Brat and Kraut Strudel
Submitted by: The Kitchen at Johnsonville Sausage
The classic combo returns for a new Johnsonville twist! This savory strudel has all makings of an epic taste experience: Johnsonville brats, sauerkraut and onions provide the base for this delicious meat pastry. Sour cream and a blend of herbs and spices provide even more goodness to this meal.
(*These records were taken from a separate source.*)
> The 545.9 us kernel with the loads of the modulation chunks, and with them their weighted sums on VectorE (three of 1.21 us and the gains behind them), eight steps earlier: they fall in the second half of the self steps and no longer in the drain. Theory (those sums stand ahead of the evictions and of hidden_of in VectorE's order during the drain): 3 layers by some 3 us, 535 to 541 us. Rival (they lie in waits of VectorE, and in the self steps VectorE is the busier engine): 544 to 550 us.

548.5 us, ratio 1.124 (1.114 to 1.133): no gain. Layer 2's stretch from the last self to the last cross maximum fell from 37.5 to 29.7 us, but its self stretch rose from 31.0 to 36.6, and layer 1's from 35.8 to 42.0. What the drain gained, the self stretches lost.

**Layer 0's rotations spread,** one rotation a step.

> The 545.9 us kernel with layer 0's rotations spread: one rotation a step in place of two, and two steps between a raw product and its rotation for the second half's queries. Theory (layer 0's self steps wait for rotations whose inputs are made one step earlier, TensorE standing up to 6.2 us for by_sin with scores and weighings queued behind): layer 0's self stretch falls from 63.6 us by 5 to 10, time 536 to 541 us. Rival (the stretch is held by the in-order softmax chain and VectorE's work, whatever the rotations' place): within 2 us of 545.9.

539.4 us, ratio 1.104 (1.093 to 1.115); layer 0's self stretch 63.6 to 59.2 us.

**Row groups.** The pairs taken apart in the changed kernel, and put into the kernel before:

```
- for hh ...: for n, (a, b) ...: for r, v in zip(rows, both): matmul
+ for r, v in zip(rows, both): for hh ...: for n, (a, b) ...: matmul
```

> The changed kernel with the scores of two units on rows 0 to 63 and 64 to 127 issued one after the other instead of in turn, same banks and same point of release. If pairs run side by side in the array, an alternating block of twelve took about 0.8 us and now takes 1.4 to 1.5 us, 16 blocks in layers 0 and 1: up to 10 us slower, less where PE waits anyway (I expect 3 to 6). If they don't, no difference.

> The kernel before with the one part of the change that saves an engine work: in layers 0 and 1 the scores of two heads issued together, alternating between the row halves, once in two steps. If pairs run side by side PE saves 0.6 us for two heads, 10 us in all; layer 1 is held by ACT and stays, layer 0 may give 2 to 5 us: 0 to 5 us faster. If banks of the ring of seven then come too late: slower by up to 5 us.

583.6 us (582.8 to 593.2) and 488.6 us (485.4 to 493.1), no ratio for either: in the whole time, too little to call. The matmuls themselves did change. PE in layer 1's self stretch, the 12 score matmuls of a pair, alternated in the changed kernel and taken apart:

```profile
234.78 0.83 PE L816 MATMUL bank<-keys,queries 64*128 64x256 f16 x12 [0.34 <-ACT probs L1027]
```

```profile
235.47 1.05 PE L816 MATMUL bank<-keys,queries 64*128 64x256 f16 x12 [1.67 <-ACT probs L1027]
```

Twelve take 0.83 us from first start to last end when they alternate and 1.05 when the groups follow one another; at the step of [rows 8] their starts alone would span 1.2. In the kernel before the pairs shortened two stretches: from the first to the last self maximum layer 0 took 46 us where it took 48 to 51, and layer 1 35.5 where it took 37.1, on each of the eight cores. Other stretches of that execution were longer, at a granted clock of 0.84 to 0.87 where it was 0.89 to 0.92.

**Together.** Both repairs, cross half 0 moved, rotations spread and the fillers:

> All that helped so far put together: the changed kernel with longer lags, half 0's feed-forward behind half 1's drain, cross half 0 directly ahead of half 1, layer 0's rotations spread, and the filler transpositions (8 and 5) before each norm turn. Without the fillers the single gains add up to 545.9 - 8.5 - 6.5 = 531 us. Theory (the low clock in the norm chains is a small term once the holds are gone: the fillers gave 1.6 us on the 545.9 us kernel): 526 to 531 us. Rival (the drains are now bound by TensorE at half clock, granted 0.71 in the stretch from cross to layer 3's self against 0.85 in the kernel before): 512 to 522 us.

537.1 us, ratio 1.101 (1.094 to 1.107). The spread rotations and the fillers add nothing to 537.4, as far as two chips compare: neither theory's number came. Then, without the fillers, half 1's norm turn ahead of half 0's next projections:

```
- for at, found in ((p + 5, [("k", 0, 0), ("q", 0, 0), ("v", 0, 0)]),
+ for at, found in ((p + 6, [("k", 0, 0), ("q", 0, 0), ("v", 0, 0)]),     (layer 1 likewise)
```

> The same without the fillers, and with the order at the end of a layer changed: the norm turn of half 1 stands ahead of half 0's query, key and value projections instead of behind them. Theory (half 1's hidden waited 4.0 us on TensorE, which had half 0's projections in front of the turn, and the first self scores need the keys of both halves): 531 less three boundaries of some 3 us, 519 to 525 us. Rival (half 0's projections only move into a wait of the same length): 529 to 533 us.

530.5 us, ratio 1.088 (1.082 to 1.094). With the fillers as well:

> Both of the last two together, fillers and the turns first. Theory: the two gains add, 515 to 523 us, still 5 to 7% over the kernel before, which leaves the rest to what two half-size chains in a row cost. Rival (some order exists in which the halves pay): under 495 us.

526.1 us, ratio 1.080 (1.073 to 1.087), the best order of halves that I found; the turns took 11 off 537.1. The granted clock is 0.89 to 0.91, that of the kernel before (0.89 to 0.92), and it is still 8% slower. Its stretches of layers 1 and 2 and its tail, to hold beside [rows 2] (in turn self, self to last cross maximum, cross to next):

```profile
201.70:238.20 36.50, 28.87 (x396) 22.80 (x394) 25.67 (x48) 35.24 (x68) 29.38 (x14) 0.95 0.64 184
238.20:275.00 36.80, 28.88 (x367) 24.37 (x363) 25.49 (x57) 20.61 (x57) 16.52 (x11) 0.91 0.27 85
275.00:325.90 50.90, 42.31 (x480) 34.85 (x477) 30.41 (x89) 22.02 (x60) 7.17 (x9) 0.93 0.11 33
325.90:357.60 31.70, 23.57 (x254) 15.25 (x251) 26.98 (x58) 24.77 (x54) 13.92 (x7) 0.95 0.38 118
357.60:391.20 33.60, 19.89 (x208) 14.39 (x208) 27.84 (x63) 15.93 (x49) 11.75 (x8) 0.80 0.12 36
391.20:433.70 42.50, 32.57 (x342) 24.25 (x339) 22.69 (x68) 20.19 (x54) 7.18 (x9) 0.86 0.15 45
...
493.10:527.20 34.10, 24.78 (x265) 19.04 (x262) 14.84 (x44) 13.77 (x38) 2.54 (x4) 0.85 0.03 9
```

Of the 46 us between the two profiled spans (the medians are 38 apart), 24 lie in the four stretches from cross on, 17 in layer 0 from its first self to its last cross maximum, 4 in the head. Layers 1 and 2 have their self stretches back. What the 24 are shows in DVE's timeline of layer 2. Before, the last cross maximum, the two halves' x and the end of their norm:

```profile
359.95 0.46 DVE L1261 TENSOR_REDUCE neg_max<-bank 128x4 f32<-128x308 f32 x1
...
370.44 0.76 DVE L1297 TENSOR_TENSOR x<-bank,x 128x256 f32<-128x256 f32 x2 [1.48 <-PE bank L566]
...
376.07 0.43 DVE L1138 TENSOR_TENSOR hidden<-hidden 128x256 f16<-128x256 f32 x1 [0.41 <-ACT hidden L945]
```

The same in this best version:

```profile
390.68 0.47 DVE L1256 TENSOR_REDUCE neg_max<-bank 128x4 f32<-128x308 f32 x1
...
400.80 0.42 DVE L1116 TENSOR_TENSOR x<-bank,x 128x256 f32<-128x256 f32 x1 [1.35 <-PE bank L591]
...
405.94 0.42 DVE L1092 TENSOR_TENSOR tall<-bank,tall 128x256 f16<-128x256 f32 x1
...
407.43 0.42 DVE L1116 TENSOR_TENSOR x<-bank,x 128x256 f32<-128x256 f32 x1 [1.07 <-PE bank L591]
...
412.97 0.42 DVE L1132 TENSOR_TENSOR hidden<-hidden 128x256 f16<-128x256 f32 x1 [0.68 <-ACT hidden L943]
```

Top it off with cheese, poppy seeds and sesame seeds, and you’ve got a great meal for any occasion.
- Servings: 10
- Cook: 30 minutes
Brat and Kraut Strudel
What you need
- 1 package (19 ounces) JOHNSONVILLE® Beer 'n Bratwurst
- 2 tablespoons unsalted butter
- 1 medium yellow onion, sliced
- 1 can (14 ounce) sauerkraut, drained
- 1/2 cup sour cream
- 1/2 teaspoon dill weed
- 1/2 teaspoon garlic, minced
- 1/2 teaspoon caraway seeds
- black pepper, freshly ground
- 2 sheets frozen puff pastry, thawed
- 2 cups Muenster cheese, shredded
- 2 tablespoons poppy seeds
- 2 tablespoons sesame seeds
- 1 Preheat oven to 450°F.
- 2 Prepare the links according to package instructions. Cool slightly, and then cut into half-moon slices.
- 3 In a large sauté pan, melt butter over medium heat. Add the onion and sauté until caramelized, 8 to 10 minutes. Add the sausage and sauerkraut heat through.
- 4 In a small bowl, combine the sour cream, garlic, dill and caraway. Season to taste with salt and pepper.
- 5 Spray two baking sheets with non-stick spray. Unfold one sheet of puff pastry on each baking sheet.
- 6 Spread the sour-cream mixture over each pastry sheet to within 1/2 inch of the edge. Spoon the sausage mixture down the center of each pastry sheet.
- 7 Top with cheese. Lightly brush the edges with water. Fold the long pastry side of each sheet over the filling and pinch the ends together to seal.
- 8 With a sharp knife, pierce the strudels to create steam vents. Brush the tops of the strudels with water. Sprinkle with the poppy and sesame seeds.
- 9 Bake for 30 to 35 minutes, until golden brown. Let stand 10 minutes before slicing.